--- GOAL OF THE EXERCISE ---
Print nothing but the lines below starting at the line that holds "The changed kernel takes" and ending at the line that holds "- the step that", including both, each exactly as written.

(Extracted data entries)
►
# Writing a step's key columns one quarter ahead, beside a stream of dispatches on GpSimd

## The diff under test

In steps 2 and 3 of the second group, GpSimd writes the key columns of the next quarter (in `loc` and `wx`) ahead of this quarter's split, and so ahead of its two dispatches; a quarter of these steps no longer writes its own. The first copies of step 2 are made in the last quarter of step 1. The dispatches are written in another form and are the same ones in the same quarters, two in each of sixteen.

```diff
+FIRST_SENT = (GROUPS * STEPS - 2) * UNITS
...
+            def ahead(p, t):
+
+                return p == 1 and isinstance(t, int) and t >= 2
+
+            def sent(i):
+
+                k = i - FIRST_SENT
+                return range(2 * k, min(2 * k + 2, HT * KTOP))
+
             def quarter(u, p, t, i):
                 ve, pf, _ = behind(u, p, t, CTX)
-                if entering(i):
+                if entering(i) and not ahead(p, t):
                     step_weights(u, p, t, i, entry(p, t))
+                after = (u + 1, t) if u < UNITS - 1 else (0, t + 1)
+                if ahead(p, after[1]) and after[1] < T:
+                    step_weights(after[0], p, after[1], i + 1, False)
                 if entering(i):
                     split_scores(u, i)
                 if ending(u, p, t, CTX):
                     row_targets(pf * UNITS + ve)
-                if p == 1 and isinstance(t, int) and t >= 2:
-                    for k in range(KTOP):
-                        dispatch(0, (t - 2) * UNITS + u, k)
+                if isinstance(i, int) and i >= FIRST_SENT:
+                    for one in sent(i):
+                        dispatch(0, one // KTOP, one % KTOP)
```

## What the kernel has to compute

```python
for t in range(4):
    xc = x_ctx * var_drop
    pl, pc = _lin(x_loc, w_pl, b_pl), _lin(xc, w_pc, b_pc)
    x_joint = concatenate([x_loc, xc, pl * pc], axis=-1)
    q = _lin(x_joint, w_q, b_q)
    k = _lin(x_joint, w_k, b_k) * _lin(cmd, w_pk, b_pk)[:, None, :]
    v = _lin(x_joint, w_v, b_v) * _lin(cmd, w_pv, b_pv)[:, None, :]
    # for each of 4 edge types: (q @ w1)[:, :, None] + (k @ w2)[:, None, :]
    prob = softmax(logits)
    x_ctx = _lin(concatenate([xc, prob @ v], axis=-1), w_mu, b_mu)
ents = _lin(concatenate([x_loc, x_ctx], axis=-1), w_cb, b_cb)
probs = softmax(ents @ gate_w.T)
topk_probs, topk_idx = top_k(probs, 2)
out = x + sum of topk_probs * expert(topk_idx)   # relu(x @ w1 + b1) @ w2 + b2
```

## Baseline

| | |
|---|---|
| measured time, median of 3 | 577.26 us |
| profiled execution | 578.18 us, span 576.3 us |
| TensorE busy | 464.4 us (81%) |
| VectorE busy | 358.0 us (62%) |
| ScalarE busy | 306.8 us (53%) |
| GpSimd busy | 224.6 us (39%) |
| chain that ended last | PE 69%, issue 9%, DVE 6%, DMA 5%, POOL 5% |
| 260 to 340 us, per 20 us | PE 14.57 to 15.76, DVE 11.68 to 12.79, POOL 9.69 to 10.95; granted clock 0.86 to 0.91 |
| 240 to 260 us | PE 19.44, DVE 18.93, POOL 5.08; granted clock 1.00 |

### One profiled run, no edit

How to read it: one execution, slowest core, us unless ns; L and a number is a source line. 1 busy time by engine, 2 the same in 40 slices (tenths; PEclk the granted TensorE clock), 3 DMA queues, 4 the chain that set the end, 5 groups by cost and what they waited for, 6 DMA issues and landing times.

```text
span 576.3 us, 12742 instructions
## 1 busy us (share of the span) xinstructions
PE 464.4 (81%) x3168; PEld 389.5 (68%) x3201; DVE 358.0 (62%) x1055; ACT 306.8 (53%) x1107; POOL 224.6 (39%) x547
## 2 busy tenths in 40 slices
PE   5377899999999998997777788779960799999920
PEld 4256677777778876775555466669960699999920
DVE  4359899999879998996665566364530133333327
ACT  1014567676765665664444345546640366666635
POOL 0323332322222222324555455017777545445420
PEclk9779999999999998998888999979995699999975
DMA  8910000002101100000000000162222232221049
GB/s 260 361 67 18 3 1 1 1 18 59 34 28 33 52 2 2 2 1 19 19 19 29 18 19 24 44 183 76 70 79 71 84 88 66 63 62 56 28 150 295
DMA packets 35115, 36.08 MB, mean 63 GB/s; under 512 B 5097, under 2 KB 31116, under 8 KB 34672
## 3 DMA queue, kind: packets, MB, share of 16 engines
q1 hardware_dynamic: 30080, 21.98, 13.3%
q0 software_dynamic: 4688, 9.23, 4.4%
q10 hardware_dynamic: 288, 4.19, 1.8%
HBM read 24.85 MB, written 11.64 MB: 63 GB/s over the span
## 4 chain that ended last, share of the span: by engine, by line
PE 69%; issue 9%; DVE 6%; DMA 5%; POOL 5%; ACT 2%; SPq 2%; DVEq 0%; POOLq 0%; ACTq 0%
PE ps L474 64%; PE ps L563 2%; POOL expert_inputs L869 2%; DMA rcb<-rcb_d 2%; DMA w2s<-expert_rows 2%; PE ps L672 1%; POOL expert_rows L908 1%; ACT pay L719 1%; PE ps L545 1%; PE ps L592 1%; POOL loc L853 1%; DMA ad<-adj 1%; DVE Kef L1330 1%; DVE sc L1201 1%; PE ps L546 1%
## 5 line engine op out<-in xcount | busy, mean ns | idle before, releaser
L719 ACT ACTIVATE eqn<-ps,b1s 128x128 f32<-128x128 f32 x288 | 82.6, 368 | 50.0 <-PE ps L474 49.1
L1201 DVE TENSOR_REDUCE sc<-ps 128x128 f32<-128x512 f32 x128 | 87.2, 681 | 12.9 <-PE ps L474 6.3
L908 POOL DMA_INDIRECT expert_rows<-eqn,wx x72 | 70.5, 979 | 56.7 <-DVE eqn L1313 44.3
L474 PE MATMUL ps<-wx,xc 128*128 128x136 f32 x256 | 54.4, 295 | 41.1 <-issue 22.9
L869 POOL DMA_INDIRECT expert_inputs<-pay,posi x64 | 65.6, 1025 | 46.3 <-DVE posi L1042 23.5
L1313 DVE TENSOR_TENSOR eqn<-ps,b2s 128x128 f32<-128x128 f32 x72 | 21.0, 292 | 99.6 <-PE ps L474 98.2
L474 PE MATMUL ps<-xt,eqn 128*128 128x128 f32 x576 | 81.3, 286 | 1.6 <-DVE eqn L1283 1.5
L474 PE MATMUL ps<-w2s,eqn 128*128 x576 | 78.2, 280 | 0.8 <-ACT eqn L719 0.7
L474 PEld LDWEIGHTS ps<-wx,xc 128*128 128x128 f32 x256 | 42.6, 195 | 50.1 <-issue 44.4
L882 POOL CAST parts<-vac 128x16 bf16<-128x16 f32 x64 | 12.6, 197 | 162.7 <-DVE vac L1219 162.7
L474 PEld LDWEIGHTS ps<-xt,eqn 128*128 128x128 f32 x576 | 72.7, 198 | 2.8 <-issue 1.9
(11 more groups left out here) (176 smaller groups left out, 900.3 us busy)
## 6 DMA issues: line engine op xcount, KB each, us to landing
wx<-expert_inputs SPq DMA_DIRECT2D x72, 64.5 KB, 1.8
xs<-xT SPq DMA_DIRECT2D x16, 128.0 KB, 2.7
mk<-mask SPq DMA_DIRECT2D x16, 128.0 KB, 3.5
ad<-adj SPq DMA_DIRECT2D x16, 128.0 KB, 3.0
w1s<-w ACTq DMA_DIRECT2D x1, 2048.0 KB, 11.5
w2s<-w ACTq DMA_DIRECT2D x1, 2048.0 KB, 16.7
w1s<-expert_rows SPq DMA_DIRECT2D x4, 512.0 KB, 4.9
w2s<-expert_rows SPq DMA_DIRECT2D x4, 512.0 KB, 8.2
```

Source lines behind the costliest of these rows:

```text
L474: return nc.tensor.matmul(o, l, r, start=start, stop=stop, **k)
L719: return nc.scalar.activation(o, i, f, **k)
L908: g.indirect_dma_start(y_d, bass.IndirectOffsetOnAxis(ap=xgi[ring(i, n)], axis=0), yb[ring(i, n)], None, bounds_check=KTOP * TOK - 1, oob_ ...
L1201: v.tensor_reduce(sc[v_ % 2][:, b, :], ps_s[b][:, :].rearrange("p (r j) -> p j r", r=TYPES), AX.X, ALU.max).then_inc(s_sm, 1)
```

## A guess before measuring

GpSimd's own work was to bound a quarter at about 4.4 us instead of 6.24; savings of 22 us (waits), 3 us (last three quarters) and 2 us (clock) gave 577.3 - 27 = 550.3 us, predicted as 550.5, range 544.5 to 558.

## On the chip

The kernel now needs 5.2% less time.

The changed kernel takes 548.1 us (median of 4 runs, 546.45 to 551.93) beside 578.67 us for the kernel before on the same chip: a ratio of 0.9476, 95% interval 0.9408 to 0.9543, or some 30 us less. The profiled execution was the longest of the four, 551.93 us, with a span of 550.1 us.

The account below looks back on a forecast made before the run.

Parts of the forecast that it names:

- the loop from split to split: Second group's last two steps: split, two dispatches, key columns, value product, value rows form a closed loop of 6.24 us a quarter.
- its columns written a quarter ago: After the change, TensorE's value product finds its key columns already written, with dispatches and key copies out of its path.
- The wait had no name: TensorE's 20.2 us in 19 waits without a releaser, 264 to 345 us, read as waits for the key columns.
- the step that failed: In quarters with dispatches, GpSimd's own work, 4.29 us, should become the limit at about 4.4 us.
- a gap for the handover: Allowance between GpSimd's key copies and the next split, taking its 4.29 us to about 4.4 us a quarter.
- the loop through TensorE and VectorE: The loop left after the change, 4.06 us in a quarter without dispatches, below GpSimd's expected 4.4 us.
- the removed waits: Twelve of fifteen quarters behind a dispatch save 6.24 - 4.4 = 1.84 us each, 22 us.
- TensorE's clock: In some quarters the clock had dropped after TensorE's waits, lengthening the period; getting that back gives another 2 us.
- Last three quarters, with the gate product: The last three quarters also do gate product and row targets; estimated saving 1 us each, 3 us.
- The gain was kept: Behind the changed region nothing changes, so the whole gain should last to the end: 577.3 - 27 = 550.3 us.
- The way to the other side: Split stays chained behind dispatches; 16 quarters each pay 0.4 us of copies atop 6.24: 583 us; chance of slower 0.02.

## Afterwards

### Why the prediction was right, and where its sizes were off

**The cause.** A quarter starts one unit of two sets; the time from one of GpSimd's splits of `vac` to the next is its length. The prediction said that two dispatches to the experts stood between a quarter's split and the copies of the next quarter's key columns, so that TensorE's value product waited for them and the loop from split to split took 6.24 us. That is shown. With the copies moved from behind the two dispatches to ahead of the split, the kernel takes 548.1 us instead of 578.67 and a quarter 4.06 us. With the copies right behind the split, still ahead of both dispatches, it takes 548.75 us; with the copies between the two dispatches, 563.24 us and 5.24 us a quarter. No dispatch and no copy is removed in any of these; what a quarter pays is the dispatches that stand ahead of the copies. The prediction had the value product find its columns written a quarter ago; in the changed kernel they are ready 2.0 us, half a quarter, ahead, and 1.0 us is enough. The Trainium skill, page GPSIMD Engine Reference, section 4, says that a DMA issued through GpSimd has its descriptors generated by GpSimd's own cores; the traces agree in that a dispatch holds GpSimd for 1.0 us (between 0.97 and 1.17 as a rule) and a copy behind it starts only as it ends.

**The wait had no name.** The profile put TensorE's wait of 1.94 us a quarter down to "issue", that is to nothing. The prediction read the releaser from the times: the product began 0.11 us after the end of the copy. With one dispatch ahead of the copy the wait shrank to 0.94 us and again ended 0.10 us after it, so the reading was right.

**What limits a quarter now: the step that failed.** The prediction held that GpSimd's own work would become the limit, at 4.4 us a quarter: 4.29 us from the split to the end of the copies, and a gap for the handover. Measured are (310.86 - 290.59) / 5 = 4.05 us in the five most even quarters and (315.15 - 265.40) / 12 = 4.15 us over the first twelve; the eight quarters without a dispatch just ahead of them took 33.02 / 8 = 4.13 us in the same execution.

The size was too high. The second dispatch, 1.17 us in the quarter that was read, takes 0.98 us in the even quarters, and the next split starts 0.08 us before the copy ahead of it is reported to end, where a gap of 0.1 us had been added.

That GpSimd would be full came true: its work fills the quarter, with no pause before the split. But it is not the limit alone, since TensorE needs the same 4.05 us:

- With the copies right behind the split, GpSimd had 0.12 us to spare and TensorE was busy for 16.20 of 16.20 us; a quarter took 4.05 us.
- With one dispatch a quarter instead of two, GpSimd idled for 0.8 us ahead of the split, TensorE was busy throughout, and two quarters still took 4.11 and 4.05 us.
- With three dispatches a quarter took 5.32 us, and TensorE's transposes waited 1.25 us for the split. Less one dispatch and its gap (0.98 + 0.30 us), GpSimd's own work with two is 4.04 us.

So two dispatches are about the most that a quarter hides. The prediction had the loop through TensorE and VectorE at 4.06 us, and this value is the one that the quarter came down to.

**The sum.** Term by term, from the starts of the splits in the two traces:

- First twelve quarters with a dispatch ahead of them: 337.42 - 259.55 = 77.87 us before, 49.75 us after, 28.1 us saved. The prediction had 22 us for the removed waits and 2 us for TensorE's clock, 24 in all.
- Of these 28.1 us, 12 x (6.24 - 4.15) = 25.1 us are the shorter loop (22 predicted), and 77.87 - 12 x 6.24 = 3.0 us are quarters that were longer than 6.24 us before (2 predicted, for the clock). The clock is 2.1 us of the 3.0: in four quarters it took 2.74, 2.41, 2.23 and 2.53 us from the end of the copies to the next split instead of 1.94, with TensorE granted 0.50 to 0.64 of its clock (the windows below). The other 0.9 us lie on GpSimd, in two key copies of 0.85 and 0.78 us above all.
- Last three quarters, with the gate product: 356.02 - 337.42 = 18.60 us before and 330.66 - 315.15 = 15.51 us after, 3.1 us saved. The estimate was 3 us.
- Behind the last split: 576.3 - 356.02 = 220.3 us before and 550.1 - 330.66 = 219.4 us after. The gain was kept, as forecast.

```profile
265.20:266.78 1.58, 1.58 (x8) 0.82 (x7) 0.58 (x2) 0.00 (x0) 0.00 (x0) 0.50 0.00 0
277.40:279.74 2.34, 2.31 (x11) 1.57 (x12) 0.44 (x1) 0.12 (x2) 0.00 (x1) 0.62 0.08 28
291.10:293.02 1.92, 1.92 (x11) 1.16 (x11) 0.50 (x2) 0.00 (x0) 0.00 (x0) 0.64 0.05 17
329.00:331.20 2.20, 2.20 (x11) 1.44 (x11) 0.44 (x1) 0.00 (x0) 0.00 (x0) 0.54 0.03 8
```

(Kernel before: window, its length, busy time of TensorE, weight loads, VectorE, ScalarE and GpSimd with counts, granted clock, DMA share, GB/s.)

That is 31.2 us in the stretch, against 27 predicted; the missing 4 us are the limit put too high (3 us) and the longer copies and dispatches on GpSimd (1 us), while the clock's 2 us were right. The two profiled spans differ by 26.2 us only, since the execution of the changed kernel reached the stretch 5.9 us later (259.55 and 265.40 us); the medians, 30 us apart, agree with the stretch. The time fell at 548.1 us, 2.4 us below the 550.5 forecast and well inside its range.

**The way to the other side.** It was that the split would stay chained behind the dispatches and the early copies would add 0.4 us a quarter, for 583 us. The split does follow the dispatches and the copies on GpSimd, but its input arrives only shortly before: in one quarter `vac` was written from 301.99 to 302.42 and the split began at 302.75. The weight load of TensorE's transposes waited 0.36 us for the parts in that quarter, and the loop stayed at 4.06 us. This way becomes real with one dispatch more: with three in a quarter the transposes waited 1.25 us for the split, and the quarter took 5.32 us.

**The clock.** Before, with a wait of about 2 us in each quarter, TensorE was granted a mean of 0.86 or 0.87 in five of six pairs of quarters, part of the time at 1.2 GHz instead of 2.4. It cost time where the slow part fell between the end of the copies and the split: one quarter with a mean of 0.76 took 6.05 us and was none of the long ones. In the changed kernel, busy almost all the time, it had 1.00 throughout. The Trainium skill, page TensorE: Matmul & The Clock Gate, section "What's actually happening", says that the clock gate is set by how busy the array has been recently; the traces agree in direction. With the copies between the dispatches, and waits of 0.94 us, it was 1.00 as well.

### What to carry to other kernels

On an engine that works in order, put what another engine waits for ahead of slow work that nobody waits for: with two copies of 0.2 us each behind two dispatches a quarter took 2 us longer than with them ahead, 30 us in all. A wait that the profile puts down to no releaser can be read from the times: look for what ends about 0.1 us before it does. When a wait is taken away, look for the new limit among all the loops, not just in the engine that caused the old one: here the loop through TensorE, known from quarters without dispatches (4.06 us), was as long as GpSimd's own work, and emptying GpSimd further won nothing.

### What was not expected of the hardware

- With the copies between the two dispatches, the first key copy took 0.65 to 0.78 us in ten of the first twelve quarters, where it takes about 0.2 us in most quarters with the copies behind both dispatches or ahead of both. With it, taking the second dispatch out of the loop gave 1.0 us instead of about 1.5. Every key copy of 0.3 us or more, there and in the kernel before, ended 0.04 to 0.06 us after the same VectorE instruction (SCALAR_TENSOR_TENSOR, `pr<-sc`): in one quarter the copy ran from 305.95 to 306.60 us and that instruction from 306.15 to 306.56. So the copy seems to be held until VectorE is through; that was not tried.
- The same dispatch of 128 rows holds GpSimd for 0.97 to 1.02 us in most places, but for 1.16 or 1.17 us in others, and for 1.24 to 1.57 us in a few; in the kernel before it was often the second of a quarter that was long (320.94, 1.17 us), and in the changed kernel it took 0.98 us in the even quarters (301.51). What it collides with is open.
◄
--- WORKED SOLUTION ---
The changed kernel takes 548.1 us (median of 4 runs, 546.45 to 551.93) beside 578.67 us for the kernel before on the same chip: a ratio of 0.9476, 95% interval 0.9408 to 0.9543, or some 30 us less. The profiled execution was the longest of the four, 551.93 us, with a span of 550.1 us.

The account below looks back on a forecast made before the run.

Parts of the forecast that it names:

- the loop from split to split: Second group's last two steps: split, two dispatches, key columns, value product, value rows form a closed loop of 6.24 us a quarter.
- its columns written a quarter ago: After the change, TensorE's value product finds its key columns already written, with dispatches and key copies out of its path.
- The wait had no name: TensorE's 20.2 us in 19 waits without a releaser, 264 to 345 us, read as waits for the key columns.
- the step that failed: In quarters with dispatches, GpSimd's own work, 4.29 us, should become the limit at about 4.4 us.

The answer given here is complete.